Molecular Horizons and School of Chemistry and Molecular Bioscience, University of Wollongong, and Illawarra Health and Medical Research Institute, Wollongong, New South Wales, Australia.
Protein Sci. 2019 Jun;28(6):990-1004. doi: 10.1002/pro.3615. Epub 2019 Apr 17.

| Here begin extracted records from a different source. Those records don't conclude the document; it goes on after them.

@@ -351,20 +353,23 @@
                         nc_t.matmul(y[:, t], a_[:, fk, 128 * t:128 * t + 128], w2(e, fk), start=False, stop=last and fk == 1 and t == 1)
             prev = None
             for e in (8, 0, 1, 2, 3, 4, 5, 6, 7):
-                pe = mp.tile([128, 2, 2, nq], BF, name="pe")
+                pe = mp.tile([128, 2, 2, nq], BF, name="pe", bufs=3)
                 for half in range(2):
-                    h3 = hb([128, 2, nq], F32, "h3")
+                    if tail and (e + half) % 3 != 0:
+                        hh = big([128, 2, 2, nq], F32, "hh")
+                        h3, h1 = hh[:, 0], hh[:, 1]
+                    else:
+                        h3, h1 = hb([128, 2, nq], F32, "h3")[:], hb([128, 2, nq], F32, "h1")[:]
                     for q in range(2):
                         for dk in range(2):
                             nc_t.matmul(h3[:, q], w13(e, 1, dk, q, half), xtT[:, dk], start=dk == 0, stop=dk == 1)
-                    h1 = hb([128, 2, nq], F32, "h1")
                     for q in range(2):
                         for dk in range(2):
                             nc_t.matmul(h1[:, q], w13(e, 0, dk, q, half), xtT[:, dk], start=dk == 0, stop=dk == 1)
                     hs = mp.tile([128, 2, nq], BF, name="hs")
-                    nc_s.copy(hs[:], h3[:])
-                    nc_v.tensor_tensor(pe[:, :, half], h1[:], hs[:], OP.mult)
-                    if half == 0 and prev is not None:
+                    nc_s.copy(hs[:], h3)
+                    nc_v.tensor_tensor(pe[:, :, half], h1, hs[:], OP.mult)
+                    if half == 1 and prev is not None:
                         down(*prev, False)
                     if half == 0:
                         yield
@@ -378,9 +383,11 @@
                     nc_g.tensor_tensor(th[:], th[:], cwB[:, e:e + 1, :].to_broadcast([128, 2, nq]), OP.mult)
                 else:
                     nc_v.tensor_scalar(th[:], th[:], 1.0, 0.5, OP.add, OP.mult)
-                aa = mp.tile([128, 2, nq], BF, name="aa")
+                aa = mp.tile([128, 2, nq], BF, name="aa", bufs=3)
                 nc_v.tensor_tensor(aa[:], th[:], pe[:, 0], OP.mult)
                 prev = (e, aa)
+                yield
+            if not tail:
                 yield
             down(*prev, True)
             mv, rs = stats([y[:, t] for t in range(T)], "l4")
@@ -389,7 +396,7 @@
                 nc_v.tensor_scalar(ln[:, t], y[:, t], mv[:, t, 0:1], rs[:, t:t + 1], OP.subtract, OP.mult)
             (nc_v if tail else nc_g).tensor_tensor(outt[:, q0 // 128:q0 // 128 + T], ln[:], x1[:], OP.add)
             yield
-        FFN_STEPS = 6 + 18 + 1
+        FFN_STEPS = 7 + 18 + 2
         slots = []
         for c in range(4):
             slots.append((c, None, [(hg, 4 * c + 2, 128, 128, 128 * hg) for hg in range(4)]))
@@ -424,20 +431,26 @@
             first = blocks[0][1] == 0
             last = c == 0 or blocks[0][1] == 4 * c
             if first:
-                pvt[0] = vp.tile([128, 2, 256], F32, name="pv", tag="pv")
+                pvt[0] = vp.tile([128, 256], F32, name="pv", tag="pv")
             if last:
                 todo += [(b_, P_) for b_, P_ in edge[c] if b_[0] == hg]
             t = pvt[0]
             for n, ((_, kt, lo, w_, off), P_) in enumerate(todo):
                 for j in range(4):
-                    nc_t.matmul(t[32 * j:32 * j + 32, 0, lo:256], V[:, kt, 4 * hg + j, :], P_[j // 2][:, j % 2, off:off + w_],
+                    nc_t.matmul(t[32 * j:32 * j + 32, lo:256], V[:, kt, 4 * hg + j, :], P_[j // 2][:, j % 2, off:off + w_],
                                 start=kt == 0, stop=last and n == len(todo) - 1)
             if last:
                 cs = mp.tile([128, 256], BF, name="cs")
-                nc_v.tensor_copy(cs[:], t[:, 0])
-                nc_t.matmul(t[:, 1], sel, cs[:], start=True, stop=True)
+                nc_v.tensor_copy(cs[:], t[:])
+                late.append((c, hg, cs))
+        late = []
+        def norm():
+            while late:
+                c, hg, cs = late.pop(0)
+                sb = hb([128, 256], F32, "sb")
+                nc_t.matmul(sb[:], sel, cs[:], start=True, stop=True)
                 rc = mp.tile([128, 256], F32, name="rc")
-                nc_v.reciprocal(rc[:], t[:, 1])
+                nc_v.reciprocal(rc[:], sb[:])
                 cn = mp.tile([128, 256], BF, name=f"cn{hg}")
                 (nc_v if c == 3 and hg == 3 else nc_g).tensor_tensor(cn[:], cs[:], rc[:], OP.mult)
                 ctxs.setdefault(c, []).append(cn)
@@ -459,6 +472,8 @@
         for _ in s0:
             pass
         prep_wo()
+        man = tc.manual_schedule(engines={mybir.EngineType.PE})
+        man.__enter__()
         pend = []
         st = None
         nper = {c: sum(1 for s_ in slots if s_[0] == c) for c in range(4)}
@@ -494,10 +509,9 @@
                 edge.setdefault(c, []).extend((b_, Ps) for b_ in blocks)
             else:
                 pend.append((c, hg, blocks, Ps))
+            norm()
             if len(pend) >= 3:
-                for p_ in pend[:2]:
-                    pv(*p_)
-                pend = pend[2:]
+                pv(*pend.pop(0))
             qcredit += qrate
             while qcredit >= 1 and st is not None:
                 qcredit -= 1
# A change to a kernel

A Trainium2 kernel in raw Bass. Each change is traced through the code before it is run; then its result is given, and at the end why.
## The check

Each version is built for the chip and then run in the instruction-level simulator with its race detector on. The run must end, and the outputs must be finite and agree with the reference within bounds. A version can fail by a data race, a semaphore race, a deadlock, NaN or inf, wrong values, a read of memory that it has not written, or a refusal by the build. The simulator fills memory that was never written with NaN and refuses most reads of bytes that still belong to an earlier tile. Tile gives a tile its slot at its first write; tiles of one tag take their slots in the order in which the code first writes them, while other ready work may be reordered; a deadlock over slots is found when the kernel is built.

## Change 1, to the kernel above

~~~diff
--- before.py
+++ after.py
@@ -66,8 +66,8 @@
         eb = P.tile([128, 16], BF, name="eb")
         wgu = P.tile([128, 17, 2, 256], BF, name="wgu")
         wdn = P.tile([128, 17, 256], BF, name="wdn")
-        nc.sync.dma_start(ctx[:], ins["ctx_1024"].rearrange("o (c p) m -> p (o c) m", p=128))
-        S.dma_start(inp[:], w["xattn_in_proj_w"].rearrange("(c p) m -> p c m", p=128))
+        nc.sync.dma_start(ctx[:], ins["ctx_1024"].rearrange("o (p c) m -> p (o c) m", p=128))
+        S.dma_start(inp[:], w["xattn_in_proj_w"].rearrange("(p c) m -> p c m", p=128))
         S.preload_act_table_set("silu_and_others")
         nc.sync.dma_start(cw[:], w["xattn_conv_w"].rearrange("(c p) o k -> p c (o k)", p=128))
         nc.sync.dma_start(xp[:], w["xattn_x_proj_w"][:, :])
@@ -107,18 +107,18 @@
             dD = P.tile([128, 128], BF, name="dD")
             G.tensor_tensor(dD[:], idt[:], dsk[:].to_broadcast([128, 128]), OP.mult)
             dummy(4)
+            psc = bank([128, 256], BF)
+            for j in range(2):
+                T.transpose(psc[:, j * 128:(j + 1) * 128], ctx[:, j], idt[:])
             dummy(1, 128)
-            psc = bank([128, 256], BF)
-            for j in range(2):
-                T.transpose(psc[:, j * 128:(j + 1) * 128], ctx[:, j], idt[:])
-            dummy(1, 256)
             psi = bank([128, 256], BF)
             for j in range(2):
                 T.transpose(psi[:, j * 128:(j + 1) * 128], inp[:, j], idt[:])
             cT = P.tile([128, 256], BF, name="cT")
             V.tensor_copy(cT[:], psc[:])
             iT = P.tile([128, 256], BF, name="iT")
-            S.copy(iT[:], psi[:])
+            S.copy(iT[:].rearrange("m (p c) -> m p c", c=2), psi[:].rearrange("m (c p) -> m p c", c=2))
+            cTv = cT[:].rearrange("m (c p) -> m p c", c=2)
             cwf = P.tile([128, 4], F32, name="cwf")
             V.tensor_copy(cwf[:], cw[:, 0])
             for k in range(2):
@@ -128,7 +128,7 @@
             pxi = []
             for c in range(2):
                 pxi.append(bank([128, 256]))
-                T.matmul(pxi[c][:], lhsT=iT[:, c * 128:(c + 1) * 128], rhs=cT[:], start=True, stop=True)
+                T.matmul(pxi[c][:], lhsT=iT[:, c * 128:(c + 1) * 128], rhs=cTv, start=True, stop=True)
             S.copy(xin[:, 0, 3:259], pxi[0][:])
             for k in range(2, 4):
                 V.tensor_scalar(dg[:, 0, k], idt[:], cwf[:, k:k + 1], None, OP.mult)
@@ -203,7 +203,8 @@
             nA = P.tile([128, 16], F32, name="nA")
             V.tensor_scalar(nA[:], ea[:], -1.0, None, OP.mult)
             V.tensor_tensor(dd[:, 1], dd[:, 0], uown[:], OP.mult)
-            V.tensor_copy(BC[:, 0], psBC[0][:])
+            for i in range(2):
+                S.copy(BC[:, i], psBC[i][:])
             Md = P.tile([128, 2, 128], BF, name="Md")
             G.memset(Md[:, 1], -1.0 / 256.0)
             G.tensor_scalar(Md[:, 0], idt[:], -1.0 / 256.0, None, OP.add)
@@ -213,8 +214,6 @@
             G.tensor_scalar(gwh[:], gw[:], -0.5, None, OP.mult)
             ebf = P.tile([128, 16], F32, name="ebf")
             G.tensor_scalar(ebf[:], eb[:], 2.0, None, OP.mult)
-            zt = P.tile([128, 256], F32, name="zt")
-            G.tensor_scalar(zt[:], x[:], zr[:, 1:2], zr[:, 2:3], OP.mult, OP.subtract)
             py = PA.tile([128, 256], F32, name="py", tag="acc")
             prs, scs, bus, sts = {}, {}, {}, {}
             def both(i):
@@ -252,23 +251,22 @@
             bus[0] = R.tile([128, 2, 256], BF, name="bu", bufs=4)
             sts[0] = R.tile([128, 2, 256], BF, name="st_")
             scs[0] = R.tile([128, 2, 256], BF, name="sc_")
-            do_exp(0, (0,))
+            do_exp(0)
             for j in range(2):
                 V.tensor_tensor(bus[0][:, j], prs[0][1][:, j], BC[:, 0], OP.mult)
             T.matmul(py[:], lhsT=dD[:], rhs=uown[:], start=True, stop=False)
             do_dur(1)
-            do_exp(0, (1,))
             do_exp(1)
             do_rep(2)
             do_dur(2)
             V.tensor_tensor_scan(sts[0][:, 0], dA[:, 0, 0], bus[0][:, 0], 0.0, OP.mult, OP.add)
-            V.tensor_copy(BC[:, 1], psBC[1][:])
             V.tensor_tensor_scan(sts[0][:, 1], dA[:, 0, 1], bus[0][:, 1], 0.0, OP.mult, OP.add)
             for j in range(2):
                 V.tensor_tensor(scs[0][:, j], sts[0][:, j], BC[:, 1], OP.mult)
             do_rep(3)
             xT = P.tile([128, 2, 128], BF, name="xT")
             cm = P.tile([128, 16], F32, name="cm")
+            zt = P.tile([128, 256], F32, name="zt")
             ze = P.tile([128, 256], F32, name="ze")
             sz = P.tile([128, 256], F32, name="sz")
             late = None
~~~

DNA replication mechanisms are conserved across all organisms. The proteins required to initiate, coordinate, and complete the replication process are best characterized in model organisms such as Escherichia coli. These include nucleotide triphosphate-driven nanomachines such as the DNA-unwinding helicase DnaB and the clamp loader complex that loads DNA-clamps onto primer-template junctions. DNA-clamps are required for the processivity of the DNA polymerase III core, a heterotrimer of α, ε, and θ, required for leading- and lagging-strand synthesis. DnaB binds the DnaG primase that synthesizes RNA primers on both strands. Representative structures are available for most classes of DNA replication proteins, although there are gaps in our understanding of their interactions and the structural transitions that occur in nanomachines such as the helicase, clamp loader, and replicase core as they function. Reviewed here is the structural biology of these bacterial DNA replication proteins and prospects for future research.
DNA 复制机制在所有生物体中都被保守。启动、协调和完成复制过程所需的蛋白质在模式生物如大肠杆菌中得到了最好的描述。这些蛋白质包括核苷酸三磷酸驱动的纳米机器,如 DNA 解旋酶 DnaB 和加载 DNA 夹到引物-模板连接处的夹取器复合物。DNA 夹对于 DNA 聚合酶 III 核心的持续性是必需的,该核心是 α、ε 和 θ 的异三聚体,用于前导链和滞后链的合成。DnaB 结合 DnaG 引发酶,该酶在两条链上合成 RNA 引物。大多数类别的 DNA 复制蛋白都有代表性结构,但我们对它们的相互作用以及在解旋酶、夹取器复合物和复制酶核心等纳米机器中发生的结构转变的理解仍存在空白,这些纳米机器在发挥功能时会发生这些转变。本文综述了这些细菌 DNA 复制蛋白的结构生物学及其未来研究前景。